Em início de carreira profissional, procurou a empresa de ônibus, buscando o reparo de seu veículo em suas oficinas.
Friamente, o responsável recusou-se terminantemente a auxiliá-lo, alegando, de posse do boletim de ocorrência de trânsito, que a culpa
fora de Edson. Não foram suficientes os argumentos de que seus recursos eram escassos e de que estavam sendo direcionados para a
saúde de sua esposa.
Trinta anos mais tarde ocorreu fato semelhante com Edson, mas de forma inversa. Inadvertidamente, um motociclista invadiu a preferencial e abalroou o seu carro. Socorrido, felizmente o condutor da motocicleta sofreu apenas alguns arranhões. Mas, o seu veículo, seu ganha pão — o jovem era entregador de pizzas — ficou extremamente avariado.
Mesmo coberto de razões, Edson não iria registrar o ocorrido perante as autoridades de trânsito, nem iria exigir qualquer indenização para os estragos em seu veículo. Ao preparar-se para sair do local, percebeu a tristeza do motociclista. O rapaz era casado, tinha filhos para criar e, como autônomo, não iria contar com o auxílio das empresas com as quais trabalhava, para efetuar os reparos em sua moto, a fim de voltar a trabalhar.

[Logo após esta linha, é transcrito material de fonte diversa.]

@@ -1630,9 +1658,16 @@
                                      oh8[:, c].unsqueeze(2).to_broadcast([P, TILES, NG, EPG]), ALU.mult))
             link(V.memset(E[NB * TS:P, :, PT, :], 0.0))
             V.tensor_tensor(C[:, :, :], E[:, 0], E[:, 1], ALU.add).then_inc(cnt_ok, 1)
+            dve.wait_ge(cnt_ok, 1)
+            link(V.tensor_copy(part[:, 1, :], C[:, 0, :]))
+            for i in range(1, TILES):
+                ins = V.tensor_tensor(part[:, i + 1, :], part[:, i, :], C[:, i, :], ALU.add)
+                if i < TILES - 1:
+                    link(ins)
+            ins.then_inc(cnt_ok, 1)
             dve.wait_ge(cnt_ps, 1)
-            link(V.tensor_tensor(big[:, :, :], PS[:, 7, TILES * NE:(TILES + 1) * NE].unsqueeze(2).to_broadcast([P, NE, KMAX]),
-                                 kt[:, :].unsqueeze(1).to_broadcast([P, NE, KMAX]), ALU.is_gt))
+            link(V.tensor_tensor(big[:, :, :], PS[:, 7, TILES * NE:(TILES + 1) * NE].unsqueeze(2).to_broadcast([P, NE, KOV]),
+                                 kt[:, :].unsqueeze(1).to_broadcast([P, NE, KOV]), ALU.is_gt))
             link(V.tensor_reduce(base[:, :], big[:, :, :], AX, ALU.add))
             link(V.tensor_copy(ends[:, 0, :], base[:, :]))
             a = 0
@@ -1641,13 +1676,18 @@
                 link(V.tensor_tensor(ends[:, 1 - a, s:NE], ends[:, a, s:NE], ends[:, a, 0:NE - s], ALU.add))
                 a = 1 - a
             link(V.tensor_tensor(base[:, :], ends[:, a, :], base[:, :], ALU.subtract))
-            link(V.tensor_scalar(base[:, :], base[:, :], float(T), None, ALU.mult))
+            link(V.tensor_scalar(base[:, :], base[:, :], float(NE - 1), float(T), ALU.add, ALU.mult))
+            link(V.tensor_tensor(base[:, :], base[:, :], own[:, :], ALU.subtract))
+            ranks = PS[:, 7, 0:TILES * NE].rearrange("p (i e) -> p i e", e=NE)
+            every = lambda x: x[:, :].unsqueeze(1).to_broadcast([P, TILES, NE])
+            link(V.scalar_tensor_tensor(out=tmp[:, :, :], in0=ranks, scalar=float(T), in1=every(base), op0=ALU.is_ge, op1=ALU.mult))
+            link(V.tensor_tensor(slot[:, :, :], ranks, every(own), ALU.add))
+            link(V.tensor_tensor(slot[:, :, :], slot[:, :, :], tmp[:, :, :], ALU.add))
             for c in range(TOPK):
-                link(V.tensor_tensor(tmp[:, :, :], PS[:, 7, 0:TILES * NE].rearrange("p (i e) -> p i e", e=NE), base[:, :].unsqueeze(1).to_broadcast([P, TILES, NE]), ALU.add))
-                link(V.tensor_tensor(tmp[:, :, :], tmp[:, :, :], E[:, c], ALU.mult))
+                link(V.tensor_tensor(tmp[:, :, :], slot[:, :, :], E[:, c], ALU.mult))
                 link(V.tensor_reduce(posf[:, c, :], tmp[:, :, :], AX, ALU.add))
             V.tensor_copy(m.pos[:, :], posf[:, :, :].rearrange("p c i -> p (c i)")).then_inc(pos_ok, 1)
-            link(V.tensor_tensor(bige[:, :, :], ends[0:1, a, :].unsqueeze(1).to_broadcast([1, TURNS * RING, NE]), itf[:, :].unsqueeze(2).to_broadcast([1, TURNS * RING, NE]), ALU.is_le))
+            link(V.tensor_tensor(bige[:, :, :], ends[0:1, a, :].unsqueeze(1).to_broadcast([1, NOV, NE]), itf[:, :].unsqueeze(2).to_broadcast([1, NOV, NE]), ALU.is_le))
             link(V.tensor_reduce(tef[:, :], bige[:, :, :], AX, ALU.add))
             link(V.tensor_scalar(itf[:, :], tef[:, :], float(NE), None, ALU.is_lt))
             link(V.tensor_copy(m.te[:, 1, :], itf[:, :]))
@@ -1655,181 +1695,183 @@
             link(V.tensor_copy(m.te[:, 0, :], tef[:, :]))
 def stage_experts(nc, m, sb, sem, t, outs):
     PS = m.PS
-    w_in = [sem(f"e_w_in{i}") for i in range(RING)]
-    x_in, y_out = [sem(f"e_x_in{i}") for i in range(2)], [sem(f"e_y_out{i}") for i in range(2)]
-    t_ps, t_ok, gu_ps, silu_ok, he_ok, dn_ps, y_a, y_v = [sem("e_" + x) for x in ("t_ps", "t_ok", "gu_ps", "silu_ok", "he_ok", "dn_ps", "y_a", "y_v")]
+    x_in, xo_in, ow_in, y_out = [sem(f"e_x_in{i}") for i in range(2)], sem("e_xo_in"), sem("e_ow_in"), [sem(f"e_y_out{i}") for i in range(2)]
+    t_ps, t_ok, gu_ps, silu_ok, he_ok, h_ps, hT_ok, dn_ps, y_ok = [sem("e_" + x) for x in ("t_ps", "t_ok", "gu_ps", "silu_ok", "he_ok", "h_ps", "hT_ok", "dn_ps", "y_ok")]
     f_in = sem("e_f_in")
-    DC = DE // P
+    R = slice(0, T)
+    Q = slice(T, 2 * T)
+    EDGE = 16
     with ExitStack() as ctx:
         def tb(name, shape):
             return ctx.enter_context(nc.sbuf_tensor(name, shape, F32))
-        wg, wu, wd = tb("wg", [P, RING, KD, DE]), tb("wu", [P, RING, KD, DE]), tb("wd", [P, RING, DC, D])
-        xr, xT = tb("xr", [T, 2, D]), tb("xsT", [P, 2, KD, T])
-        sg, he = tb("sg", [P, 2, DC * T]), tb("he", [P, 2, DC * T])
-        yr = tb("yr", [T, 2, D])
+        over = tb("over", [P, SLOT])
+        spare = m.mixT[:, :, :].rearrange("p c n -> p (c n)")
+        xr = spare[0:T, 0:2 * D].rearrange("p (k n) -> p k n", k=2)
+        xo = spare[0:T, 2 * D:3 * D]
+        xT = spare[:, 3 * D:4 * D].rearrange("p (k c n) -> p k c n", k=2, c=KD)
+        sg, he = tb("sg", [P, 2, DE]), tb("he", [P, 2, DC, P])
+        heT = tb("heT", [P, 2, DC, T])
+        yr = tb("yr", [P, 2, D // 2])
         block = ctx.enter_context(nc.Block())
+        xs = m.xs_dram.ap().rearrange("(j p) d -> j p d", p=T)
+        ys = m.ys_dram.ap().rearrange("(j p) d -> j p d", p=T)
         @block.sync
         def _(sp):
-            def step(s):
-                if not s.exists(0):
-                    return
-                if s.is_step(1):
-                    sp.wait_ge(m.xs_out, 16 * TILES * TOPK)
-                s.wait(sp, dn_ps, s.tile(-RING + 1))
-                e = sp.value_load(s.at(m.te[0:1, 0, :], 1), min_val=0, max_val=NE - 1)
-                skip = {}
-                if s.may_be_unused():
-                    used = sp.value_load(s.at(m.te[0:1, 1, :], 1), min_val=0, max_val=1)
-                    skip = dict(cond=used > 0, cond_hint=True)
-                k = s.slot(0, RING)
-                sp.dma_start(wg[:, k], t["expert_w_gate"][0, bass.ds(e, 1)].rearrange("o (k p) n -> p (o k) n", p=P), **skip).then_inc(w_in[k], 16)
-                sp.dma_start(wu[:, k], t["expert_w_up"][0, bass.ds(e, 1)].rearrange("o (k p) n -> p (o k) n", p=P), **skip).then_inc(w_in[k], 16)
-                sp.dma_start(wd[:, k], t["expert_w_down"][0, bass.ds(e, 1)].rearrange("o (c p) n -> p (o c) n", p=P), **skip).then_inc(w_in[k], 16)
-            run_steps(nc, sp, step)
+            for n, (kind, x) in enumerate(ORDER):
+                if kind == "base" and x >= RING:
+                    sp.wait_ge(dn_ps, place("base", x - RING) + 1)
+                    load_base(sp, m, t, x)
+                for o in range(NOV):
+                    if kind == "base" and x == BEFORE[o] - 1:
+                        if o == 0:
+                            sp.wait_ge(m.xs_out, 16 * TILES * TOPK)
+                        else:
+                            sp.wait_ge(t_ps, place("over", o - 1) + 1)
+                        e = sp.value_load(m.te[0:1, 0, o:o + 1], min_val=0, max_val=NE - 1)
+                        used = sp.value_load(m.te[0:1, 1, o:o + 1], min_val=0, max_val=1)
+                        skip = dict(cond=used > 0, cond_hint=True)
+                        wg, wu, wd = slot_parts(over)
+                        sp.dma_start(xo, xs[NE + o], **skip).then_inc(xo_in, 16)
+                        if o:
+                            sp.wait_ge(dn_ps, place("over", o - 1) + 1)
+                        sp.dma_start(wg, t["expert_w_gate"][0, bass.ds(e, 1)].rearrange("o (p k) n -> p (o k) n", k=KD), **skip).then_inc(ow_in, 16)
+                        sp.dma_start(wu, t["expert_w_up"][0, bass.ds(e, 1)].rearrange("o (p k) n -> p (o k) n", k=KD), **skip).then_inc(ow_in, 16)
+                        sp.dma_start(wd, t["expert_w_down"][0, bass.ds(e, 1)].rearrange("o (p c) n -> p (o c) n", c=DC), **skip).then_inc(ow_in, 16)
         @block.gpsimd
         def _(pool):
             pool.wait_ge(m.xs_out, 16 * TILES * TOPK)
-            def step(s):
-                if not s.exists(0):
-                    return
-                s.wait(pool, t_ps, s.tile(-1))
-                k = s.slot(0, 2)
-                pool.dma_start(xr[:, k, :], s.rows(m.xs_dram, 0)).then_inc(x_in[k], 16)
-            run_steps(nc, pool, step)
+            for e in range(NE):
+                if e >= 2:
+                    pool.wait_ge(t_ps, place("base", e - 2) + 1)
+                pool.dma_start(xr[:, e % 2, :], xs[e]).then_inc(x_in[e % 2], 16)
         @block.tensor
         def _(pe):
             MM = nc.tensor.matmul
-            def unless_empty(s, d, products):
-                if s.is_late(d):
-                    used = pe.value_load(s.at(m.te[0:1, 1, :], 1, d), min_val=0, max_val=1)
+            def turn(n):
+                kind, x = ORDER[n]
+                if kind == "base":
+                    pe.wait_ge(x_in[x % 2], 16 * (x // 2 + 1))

Naquele exato momento, voltou à mente de Edson o fatídico dia em que procurara o chefe da oficina do ônibus que destruíra, trinta anos atrás, a porta de seu carro, e que se recusara, friamente a ajudá-lo. E naquela época, Edson precisava muito de ajuda... Como o motociclista que estava ali, na sua frente, desolado.
Ele se tornara religioso praticante e procurava se comportar dignamente e a superar velhas mágoas do passado. Sem pensar muito, imediatamente Edson telefonou para oficina de funilaria, cujo proprietário era seu conhecido, e pediu a ele fosse que até o local, preparado para, talvez, guinchar a moto.
Surpreso, o motociclista acompanhou, encantado, a chegada do mecânico que prometeu — constatando a necessidade da urgência dos reparos — em três dias entregar o veículo consertado.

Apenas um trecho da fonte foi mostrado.